Vargas was ruined by Tito, he should never have been in the ring with a world class fighter while still being so green, Canelo would have destroyed him.
Vargas-Tito was definitely the fight to make at 154 lb, but that itself is a sad twist of fate. This was a case of a fighter being too precocious for his own well-being, given the division and era he was in. Campas, Winky and Ike were fine fighters, but Trinidad was a fine fighter and a truly dangerous (potentially ruinous) one for a ballsy young talent like Fernando to be mixing with. Ideally, a couple more years pro maturation were needed to prepare him for that assignment, which could quite realistically have made up those couple inches he needed to beat Tito (when you analyse the bout, that's all there really was in it). Awesome conviction, the schoolboy stepping to men. A part of what made him one of the first fighters I loved.
Canelo couldn't destroy an old Cotto, so I don't see any reason to pick him to stop a prime Vargas. He'd win a close decision, in an awesome fight.
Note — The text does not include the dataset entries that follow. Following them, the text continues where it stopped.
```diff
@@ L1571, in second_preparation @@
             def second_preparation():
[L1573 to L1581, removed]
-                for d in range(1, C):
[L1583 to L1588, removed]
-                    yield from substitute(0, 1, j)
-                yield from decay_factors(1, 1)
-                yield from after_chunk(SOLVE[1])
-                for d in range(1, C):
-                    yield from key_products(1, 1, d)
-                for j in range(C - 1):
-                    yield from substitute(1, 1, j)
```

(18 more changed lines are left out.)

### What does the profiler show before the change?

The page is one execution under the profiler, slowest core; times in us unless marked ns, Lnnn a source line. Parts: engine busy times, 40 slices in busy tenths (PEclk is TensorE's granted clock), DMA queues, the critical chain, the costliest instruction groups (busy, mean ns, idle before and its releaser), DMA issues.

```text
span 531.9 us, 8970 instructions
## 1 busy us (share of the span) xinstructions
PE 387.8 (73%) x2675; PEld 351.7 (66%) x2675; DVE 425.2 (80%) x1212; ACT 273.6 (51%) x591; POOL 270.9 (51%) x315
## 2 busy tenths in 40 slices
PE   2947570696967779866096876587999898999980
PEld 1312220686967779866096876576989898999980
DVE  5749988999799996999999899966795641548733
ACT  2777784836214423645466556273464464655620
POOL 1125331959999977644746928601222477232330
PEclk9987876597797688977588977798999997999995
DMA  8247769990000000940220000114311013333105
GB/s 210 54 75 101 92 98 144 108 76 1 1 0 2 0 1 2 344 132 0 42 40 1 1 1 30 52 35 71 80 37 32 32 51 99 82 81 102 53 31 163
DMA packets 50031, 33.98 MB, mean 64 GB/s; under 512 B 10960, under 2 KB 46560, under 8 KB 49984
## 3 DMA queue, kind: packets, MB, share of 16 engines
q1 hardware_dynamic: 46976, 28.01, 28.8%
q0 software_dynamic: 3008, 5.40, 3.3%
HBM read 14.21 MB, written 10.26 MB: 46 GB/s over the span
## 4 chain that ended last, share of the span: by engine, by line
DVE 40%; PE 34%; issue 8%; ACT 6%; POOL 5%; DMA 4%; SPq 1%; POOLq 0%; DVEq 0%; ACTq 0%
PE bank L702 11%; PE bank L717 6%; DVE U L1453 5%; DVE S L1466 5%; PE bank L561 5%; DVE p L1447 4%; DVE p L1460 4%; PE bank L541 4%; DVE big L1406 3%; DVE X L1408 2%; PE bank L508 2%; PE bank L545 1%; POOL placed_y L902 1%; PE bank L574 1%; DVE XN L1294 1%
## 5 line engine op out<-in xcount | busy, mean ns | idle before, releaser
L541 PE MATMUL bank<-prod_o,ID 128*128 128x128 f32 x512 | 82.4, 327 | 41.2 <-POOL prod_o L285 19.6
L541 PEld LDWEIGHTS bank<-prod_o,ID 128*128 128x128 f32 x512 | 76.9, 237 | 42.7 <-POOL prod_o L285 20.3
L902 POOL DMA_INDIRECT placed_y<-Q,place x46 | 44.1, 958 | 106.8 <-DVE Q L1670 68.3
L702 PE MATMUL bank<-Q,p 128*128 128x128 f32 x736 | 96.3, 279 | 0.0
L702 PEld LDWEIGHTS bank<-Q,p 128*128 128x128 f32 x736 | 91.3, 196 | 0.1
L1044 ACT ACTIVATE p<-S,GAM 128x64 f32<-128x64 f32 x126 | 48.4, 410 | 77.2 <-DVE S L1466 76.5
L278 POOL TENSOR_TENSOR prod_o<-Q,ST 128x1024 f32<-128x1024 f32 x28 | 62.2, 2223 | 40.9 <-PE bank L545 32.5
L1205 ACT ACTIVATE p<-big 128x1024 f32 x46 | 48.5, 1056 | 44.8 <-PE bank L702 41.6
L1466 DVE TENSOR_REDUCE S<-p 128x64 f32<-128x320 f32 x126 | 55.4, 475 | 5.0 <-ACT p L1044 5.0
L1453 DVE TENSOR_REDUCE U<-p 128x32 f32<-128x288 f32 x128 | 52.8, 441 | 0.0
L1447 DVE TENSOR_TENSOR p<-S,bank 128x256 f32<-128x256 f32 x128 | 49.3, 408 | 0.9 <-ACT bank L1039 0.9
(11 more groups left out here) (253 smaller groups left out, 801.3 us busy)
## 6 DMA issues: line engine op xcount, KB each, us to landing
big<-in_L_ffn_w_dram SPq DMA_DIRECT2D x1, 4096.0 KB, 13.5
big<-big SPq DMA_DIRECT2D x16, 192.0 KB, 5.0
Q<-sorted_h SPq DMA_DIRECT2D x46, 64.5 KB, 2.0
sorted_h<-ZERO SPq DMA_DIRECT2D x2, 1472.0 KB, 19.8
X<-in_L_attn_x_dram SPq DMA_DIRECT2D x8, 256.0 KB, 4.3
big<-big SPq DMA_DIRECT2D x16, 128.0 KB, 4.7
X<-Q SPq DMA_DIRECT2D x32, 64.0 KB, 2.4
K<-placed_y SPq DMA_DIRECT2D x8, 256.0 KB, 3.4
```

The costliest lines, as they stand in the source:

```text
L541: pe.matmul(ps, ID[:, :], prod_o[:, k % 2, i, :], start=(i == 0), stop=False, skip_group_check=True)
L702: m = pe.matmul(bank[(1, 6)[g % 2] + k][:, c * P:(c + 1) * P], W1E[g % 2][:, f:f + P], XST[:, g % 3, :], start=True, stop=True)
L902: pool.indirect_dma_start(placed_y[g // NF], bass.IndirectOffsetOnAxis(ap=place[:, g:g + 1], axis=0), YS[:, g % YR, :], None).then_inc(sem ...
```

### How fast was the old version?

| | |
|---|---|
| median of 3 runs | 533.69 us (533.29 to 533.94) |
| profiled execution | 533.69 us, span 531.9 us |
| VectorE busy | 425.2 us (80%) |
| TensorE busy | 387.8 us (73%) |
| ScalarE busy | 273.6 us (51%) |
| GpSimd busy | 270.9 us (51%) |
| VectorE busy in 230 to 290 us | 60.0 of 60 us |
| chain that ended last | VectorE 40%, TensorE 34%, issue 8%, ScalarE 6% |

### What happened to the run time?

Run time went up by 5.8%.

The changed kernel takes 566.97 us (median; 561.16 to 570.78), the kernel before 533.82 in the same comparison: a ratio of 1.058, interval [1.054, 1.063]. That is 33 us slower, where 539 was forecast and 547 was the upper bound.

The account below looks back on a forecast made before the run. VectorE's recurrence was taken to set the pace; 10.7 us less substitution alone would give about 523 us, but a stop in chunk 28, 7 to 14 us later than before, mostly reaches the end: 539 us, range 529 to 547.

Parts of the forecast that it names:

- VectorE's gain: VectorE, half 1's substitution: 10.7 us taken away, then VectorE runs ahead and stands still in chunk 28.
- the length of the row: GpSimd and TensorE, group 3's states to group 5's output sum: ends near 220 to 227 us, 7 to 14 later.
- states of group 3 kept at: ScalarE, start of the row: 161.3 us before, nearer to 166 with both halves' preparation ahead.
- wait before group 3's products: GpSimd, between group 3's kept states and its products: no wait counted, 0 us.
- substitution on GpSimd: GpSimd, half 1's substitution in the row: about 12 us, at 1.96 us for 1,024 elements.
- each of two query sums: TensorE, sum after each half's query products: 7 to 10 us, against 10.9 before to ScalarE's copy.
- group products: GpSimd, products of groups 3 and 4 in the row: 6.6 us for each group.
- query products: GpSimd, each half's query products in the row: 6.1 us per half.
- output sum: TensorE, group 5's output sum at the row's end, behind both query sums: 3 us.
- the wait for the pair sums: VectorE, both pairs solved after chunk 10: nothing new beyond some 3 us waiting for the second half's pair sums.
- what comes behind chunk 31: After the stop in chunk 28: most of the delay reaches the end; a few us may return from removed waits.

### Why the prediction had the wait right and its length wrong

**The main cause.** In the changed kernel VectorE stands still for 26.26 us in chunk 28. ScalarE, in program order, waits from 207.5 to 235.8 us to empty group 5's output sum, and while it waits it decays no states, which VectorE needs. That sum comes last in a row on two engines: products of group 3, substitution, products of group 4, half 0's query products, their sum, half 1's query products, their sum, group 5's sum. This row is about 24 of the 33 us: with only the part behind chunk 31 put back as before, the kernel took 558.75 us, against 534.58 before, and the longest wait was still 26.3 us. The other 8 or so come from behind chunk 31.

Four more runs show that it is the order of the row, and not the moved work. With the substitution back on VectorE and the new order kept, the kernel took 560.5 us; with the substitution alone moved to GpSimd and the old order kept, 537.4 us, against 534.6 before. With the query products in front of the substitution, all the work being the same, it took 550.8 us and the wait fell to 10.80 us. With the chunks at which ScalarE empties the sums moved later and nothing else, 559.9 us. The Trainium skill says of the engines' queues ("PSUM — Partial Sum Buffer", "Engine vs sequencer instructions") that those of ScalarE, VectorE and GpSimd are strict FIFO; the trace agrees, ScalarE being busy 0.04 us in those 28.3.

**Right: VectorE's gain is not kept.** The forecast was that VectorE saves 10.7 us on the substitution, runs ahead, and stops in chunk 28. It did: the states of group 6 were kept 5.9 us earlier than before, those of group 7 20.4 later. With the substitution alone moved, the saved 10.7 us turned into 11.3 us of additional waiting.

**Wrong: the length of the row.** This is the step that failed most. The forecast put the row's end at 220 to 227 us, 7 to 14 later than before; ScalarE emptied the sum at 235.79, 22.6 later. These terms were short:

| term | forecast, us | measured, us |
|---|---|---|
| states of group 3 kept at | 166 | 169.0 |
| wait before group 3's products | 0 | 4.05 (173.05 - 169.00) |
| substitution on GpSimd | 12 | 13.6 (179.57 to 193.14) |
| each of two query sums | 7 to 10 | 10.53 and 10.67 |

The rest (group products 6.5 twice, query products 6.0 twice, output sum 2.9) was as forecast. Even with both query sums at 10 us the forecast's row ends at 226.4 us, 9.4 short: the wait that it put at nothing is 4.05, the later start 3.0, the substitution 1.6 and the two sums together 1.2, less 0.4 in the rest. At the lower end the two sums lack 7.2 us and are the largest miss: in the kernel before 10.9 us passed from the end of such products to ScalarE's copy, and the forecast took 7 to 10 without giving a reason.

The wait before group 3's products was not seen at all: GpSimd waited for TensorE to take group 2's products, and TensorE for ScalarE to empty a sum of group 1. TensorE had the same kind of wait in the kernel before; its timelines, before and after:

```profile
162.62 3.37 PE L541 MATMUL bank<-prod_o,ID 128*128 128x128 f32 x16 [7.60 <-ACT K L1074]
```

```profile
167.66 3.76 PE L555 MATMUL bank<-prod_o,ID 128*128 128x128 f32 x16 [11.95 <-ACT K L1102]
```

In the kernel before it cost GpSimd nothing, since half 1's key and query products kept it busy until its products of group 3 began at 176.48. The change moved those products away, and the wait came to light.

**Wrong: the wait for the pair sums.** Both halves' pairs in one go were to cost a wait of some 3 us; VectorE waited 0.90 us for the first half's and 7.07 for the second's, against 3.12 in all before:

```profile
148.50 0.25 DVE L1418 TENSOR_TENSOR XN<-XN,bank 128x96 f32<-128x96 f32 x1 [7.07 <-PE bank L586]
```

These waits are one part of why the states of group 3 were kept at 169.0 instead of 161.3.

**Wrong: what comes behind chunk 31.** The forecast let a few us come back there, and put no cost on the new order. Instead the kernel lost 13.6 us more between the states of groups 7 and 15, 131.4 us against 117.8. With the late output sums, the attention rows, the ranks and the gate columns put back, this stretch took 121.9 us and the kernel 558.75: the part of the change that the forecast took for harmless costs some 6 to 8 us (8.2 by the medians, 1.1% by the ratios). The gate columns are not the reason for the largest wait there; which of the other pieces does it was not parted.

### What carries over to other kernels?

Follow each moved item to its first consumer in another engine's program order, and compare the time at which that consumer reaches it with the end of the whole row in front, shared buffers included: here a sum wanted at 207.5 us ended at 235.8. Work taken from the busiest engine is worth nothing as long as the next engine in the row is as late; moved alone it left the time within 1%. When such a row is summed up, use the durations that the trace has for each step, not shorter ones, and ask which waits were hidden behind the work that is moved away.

bc the cotto fight was a good technical boxing match at distance with both of them trying to counter each other and you only stop cotto by swarming him and gassing him out like pacman and margarito not by single shots like canelo was throwing. vargas will be bum rushing canelo
Vargas could fight a controlled fight if he wanted to, as he did with Quartey, Wright, Campas and against Trinindad where he relied heavely on his defense and counter punching to make it a competitive fight. Vargas vs Canelo at 154 would have been a great fight, one id bet Fernando would have a great shot at winning. A 50-50 fight imo, maybe even a slight edge to El Feroz.
I was a big Vargas fan back in the day, but he'd only be competitive against Canelo, but in no he isn't beating Canelo even at light middleweight. He lost all his biggest fights. I know Canelo is not popular on this forum, but I'll just say it; it's debatable if DelaHoya or Trinidad beat Canelo at light middleweight and I love ODLH and TT a whole lot more than Canelo. At light middleweight Canelo was a counter puncher and Vargas, Trinidad and ODLH were just going to walk into Canelo's punches all night. Trinidad I might give the upper hand at light middle, but at middle weight it's all Canelo.
Vargas was far too green for Tito, suicide, he ws nowhere that level at that time, he was thrown to the wolves.
Well, that's just it — in almost every respect, he absolutely was at that level, save some shades of maturation. Wipe the prejudice of knowing that Vargas got knocked out from your mind and revisit the fight. Despite how brutally he was beaten in the end, he wasn't too far off having the beating of Trinidad, just some inches here and there that would have made all the difference (imagine that Vargas wasn't so overeager in the 1st and didn't get off to such a dreadful start, for one thing). If he'd been just a little more judicious in his decision-making at a couple points in that fight, he wins it. That's the kind of wisdom that comes with the three to four years between age twenty-three and a man's physical prime (where he is also constitutionally optimum). Oh, and that 5th round. That is undoubtably the most brilliant and close to perfect round that anyone (including Oscar De La Hoya, Bernard Hopkins, Winky Wright or Jones Jr.) has fought against Félix Trinidad, and also the one that best encapsulates the young Vargas' lost potential. Feroz boxed Tito's ears off, turning him in circles around ring center, slipping and parrying the spearing jabs coming his way while snapping back the guy's head with his own sharp left, mixing in single and double hooks to head and body and leaving him hitting air with his signature left hook, then put the exclamation point on his dominance of the round with an audacious right uppercut up through the guard, ghosting off at an angle to avoid payback. It was even more remarkable because it came after a torrid first two rounds, and after having the momentum he'd gathered in the 3rd and 4th rounds derailed by a pair of spiteful low blows. He was a beautiful boxer. If the circumstances had delayed a meeting with the monster from PR 'til a few more fights down the line, things could (I firmly believe, would) have panned out very differently for Vargas in that fight, therefore his career. (Like a Rocky franchise movie, I'm guilty of recycling some of my old work here, but I guess it bears repeating.) P.S. It's worth asking oneself who Canelo boxed, while days shy of his twenty-third birthday, that represented the kind of threat a prime Trinidad did? Trout was solid, little Floyd was great, Lara was very tricky. None of them were scary, dangerous guys, relatively speaking. Best anyone might come up with is Angulo, and he's certainly no Tito analogue.